Próbowałam zaprzeczać sama sobie i uciec, ale Bartek przyciągnął mnie do siebie a nasze usta złączyły się w pocałunku.

- Okej, chyba masz rację...

- Usiądź sobie, zrobię herbatę.

- Nie Bartek, nie odkładajmy tego.

Brunet usiadł koło przyjaciółki a może nie tylko przyjaciółki i ujawnił swoje uczucia, które tkwiły w nim nie od dzisiaj, tygodnia czy miesiąca tylko od dłuższego czasu.

- Od dawna czułem do Ciebie coś czego nie potrafię nazwać, przyciąga mnie coś do Ciebie i nie potrafię dłużej tego ukrywać.

- Bartuś, dlaczego mi o tym wcześniej nie powiedziałeś.

Chłopak wstał.

- Dlaczego ? Może dlatego, że byłaś z Kubą, podobno szczęśliwa więc nie chciałem niszczyć Waszej relacji.

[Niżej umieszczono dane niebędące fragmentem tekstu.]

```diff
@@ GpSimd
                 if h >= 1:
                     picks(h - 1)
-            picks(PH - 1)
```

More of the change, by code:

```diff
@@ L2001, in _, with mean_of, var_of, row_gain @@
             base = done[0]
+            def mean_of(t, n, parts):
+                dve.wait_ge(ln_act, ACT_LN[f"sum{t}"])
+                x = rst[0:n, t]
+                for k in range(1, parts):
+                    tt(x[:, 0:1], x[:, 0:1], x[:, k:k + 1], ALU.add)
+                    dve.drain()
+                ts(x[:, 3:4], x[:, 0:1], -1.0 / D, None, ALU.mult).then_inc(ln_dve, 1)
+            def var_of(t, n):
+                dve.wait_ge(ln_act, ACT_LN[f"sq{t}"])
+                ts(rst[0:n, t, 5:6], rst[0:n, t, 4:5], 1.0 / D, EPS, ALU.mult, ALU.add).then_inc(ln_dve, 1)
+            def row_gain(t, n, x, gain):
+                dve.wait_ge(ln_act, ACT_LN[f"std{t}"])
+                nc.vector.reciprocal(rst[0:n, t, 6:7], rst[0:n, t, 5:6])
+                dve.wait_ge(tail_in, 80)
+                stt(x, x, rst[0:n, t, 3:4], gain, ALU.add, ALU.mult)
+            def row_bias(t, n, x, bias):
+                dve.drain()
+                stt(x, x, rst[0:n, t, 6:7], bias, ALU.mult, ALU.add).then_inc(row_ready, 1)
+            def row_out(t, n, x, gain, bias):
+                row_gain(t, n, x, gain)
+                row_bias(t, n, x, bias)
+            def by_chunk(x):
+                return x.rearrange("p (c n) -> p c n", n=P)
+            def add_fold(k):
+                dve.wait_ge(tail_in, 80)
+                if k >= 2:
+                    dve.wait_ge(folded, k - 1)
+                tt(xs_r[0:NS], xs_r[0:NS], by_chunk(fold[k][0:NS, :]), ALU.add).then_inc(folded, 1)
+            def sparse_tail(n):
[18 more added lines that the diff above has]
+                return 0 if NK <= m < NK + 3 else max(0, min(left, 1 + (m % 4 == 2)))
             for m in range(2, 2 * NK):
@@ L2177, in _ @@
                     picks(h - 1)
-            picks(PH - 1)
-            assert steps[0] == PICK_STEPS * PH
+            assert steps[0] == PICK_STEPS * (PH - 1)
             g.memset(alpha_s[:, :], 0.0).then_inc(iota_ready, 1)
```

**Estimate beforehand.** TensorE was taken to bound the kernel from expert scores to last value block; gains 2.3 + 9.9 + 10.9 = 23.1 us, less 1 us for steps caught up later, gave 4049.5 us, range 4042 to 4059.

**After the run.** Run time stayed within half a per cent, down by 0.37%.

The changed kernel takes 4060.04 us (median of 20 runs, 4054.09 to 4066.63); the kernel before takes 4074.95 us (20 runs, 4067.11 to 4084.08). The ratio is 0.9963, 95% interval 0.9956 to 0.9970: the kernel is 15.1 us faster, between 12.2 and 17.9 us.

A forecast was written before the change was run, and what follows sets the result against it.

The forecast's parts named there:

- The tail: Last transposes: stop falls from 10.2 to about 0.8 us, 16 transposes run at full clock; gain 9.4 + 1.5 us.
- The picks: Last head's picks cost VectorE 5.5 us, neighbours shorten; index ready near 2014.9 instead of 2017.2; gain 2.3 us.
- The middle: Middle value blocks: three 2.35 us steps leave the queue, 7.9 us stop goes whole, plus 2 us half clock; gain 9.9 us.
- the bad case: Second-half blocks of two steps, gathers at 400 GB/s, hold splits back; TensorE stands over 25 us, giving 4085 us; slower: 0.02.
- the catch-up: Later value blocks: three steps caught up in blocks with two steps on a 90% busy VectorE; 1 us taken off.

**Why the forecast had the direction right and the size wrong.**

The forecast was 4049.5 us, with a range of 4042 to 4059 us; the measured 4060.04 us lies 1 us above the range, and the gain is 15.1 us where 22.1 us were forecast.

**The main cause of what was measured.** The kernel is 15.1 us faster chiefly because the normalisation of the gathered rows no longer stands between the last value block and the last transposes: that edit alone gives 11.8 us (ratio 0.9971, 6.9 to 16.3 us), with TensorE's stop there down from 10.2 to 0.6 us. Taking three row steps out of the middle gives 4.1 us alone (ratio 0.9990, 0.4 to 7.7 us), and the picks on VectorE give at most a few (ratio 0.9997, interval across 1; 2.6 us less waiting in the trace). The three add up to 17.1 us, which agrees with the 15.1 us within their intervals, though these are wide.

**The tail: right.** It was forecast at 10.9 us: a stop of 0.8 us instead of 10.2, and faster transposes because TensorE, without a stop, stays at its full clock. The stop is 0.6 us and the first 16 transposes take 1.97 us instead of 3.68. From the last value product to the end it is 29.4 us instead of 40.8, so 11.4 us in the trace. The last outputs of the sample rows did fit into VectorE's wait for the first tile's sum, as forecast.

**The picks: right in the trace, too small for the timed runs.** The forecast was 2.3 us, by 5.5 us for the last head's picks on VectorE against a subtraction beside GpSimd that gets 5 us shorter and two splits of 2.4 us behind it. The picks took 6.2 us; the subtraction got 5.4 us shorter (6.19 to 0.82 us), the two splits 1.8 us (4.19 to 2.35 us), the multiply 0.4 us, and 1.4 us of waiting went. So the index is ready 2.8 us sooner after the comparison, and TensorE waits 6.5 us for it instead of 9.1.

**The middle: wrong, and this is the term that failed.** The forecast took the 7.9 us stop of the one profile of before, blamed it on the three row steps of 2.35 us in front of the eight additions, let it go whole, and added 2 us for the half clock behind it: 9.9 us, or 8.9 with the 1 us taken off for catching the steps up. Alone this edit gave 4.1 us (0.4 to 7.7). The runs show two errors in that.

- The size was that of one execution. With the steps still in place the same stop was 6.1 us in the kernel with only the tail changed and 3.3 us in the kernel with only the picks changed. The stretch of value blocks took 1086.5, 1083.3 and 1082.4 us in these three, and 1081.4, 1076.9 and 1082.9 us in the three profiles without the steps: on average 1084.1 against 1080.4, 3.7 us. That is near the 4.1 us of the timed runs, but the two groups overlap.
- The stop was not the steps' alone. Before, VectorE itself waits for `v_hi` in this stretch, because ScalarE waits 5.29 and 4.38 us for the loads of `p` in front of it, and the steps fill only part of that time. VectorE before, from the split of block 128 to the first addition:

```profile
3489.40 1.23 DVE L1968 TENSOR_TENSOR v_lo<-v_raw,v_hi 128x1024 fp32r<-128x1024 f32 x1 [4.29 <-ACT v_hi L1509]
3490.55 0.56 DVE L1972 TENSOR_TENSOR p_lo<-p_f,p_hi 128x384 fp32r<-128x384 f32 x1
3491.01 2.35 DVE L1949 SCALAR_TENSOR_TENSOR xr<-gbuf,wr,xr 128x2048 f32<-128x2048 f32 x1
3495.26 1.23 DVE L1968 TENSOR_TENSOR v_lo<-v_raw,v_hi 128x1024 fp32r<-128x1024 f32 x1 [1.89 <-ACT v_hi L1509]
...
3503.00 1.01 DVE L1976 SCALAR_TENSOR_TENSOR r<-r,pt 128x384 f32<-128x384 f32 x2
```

- Dlatego nie byłeś za moją przeprowadzką do Warszawy, czułeś zagrożenie ?

- Tak, dlatego jak w Twoim życiu nastąpił chaos i zaczęłaś myśleć nad powrotem to błagałem Boga aby zrobił wszystko, żeby tak się stało.

- Czy to co nie potrafisz nazwać a do mnie czujesz, nie jest po prostu miłością ? Twoja troska o mnie, zaangażowanie świadczy że tak, Bartek

Chłopak nie mógł wytrzymać napięcia i odwrócił się w stronę drzwi balkonowych i zza szyby patrzył na gwiazdy jakby szukał ukojenia i odpowiedzi. Faustyna podeszła do niego i wtuliła się najmocniej jak mogła.

- Nie musimy się z niczym śpieszyć i nikomu nic udowadniać. Niech to po prostu płynie a my razem z tym. Popatrz na mnie, nie musimy sobie ani innym składać jakichkolwiek deklaracji.

- Nie spotkałem na swojej drodze jeszcze nigdy nikogo tak cudownego jak Ty i nie chcę. Zostaniesz ?

- Jeszcze przyjdzie na to czas, dzisiaj wrócę do domu...

- Dobrze, zamówię Ci taksówkę na mój koszt!

Para pożegnała się, na dobranoc Fausti szepnęła Bartkowi do ucha.

- To był niezapomniany wieczór, dziękuję!

Dziewczyna odjechała rozmyślając o tym, co właśnie się wydarzyło i jak jeden wieczór wywrócił życie dwojga osób do góry nogami. Miotają mną różne emocje, natomiast teraz jestem pewna, że z Bartkiem stworzymy jeszcze coś pięknego.